I won't let you derail law to allow gay marriage, Nick Clegg warns Tories
A free vote is expected when it is put to the Commons because it is an issue of conscience
Andrew Grice has been Political Editor of The Independent since 1998. He was previously Political Editor of The Sunday Times, where he worked for 10 years, and he has been a Westminster-based journalist since 1982. His column, Inside Politics, appears in The Independent each Saturday.
Wednesday 23 May 2012
Nick Clegg has given a firm promise that the Government will bring in a law to allow gay marriage despite a growing campaign to derail it by Conservative MPs. In a warning to opponents, the Deputy Prime Minister said it is a matter of "how, not whether" same-sex marriage is legalised.

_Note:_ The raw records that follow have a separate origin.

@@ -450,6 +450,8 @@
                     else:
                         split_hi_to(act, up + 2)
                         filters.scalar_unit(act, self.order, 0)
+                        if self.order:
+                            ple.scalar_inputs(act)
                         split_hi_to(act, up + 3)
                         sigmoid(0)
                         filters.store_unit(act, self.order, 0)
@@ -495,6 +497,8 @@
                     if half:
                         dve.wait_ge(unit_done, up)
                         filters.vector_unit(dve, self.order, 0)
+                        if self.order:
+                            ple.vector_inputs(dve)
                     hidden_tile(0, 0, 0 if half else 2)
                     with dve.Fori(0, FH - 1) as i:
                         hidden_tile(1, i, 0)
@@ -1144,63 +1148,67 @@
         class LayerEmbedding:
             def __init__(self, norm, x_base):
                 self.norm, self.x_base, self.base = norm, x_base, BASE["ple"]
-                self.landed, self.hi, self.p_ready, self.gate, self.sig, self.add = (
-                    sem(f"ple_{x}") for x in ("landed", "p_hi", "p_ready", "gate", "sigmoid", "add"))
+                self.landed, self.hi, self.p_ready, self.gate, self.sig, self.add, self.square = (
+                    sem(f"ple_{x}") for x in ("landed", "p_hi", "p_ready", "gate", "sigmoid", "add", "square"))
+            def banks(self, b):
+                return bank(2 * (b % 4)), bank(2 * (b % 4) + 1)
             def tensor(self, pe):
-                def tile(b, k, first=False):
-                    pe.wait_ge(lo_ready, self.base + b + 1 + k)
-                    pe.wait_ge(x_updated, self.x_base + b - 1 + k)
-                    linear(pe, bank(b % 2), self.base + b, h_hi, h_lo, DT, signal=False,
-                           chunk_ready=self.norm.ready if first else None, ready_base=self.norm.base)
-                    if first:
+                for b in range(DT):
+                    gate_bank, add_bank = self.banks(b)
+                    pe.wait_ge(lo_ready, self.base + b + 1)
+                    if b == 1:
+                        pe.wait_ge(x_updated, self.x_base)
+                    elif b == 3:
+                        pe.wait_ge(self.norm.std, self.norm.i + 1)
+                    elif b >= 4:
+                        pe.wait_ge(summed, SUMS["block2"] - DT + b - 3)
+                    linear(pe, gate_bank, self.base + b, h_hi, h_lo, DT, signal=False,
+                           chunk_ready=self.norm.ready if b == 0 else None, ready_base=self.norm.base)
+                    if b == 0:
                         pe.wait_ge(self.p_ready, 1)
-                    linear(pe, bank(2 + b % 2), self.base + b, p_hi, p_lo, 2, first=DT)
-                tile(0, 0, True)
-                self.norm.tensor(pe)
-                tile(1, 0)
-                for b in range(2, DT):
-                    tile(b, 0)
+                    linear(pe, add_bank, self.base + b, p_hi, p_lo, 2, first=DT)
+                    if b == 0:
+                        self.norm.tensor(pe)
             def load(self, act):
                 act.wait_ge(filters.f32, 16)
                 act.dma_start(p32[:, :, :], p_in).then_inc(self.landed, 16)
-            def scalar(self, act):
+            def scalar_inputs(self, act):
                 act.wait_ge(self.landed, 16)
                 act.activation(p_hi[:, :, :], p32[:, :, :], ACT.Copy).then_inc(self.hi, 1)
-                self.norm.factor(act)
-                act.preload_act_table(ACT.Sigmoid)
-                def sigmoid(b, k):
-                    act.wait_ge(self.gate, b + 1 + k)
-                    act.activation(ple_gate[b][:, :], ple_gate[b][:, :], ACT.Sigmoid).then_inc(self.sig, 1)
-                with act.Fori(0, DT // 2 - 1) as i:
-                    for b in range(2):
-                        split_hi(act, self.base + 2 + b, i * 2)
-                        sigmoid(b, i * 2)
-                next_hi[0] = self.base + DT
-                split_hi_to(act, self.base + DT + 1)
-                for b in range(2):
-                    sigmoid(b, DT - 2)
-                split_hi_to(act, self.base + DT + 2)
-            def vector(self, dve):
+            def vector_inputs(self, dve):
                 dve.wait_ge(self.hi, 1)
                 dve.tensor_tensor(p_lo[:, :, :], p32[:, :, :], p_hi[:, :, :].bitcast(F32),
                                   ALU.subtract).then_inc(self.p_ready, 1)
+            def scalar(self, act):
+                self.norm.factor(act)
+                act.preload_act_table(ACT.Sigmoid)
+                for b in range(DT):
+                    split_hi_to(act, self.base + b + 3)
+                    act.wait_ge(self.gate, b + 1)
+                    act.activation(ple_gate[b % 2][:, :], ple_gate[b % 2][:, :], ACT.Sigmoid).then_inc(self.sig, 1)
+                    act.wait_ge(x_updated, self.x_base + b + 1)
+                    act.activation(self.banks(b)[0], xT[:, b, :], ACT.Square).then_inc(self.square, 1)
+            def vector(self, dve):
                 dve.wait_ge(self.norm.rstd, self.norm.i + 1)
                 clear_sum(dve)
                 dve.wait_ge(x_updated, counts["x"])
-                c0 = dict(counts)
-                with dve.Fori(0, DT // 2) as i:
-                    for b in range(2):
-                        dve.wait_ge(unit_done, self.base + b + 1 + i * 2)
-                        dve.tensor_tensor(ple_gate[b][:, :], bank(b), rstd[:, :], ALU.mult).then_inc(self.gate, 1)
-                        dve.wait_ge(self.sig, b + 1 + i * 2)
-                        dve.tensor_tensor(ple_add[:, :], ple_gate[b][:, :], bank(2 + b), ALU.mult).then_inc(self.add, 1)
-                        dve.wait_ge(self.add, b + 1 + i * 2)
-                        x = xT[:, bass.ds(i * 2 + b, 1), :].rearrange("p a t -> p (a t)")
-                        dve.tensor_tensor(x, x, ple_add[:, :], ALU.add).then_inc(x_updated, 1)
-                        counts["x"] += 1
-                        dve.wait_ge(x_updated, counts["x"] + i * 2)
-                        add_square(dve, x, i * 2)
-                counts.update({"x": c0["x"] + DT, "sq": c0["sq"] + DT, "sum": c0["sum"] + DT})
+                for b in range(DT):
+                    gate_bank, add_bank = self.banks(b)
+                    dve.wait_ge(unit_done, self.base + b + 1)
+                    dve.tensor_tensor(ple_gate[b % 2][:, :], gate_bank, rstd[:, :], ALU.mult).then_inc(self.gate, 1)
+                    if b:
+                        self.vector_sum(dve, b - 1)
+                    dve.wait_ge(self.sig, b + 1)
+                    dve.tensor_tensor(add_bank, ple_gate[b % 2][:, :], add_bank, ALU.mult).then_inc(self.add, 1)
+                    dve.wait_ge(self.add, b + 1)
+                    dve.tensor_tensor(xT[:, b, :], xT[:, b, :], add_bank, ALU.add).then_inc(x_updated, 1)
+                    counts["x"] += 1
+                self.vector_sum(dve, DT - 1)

A dispute between Liberal Democrat and Tory MPs has broken out after both parties suffered heavy losses in this month's council elections. Tory backbenchers have urged ministers to shelve gay marriage legislation and House of Lords reform, both flagship Liberal Democrat policies, so the Government can focus on bread-and-butter issues, such as the economy, which they claim matter more to voters.
A free vote is expected when it is put to the Commons because it is a conscience issue. Yesterday Owen Paterson, the Northern Ireland Secretary, became the first Cabinet member to declare that he will oppose the move. In a letter to a constituent, Mr Paterson, a Conservative, said: "Having considered this matter carefully, I am afraid I have come to the decision not to support gay marriage." The Coalition for Marriage, which leads the campaign against same-sex marriage, has won the backing of several church leaders and Tory MPs. More than 520,000 people have signed its petition, which supports "the legal definition of marriage which is the voluntary union for life of one man and one woman to the exclusion of all others".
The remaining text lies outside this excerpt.